** Opening PROVIDED MATERIAL block **

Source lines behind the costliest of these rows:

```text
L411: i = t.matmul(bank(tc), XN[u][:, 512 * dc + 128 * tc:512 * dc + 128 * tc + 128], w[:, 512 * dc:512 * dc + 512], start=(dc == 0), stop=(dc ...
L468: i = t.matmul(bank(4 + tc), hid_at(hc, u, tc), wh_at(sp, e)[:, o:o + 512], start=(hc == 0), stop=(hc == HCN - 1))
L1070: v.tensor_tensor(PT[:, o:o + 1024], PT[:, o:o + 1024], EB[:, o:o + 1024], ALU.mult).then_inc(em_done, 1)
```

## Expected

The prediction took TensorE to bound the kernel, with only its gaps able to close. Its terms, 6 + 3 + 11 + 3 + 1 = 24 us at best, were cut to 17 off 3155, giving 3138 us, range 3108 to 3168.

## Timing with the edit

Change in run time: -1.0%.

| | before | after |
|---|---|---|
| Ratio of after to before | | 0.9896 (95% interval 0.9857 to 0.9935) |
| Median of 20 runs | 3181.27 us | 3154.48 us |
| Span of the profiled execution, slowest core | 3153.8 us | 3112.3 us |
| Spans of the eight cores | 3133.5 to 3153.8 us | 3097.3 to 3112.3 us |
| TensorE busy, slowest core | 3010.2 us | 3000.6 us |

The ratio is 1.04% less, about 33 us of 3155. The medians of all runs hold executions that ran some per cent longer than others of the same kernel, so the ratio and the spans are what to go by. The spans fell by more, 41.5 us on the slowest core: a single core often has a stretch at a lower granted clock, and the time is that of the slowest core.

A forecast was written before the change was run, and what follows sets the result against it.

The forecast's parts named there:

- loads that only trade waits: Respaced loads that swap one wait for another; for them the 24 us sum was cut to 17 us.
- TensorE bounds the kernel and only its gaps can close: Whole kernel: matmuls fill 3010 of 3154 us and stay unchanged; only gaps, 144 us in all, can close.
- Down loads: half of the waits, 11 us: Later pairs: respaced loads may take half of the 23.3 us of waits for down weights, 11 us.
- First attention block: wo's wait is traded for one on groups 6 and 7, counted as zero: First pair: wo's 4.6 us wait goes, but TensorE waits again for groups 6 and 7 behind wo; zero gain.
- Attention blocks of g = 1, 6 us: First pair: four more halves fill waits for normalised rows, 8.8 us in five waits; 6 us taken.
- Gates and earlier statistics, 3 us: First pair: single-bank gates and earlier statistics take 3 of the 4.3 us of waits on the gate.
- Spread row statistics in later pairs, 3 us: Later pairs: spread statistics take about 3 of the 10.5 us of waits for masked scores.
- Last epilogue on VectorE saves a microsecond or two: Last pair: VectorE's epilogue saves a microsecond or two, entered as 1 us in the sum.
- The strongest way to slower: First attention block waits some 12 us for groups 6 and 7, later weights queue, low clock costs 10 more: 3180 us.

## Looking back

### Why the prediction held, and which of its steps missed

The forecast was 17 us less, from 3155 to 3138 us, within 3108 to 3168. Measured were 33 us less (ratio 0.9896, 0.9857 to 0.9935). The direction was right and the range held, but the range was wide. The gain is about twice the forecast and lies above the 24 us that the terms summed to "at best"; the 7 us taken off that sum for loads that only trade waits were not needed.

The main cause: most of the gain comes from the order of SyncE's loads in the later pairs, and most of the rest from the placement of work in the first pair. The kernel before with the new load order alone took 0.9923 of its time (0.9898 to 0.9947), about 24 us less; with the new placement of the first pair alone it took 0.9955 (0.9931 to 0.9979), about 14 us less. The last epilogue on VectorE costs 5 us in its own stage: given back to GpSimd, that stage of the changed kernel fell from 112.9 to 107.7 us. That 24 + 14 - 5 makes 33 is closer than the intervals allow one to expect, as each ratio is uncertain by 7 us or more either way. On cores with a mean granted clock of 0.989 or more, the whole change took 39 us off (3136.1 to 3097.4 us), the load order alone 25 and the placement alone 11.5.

** Closing PROVIDED MATERIAL block **
** Opening PROVIDED MATERIAL block **

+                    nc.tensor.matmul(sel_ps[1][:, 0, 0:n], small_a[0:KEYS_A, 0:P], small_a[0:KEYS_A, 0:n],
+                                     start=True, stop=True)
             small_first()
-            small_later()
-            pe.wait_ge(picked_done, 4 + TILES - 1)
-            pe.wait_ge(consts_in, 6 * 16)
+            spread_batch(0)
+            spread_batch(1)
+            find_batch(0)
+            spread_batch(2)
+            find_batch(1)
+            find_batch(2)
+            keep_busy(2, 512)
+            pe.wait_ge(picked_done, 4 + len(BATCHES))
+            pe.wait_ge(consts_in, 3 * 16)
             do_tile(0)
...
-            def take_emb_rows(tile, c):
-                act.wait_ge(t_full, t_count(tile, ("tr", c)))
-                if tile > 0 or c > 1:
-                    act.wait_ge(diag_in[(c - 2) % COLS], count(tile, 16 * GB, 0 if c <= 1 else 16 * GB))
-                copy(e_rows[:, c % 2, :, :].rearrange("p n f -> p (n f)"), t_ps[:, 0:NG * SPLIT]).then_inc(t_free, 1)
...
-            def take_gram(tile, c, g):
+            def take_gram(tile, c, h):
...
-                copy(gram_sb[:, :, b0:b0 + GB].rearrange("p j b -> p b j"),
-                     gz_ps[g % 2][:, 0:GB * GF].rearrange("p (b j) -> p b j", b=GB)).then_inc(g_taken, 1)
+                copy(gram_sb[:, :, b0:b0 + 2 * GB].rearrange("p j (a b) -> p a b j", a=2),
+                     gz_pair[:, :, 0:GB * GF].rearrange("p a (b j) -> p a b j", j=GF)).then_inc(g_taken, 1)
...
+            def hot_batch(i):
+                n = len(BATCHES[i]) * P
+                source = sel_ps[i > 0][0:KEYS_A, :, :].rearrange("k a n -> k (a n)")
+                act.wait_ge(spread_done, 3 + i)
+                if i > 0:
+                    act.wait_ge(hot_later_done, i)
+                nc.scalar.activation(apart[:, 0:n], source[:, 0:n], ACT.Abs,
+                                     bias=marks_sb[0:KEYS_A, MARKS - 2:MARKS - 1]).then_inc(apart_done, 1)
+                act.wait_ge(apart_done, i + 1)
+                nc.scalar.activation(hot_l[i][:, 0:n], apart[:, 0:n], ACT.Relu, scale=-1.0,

** Closing PROVIDED MATERIAL block **

• YOUR TASK:
The answer must consist of each line from the data that includes the string "behind".

• ANSWER SECTION:
Source lines behind the costliest of these rows:
- First attention block: wo's wait is traded for one on groups 6 and 7, counted as zero: First pair: wo's 4.6 us wait goes, but TensorE waits again for groups 6 and 7 behind wo; zero gain.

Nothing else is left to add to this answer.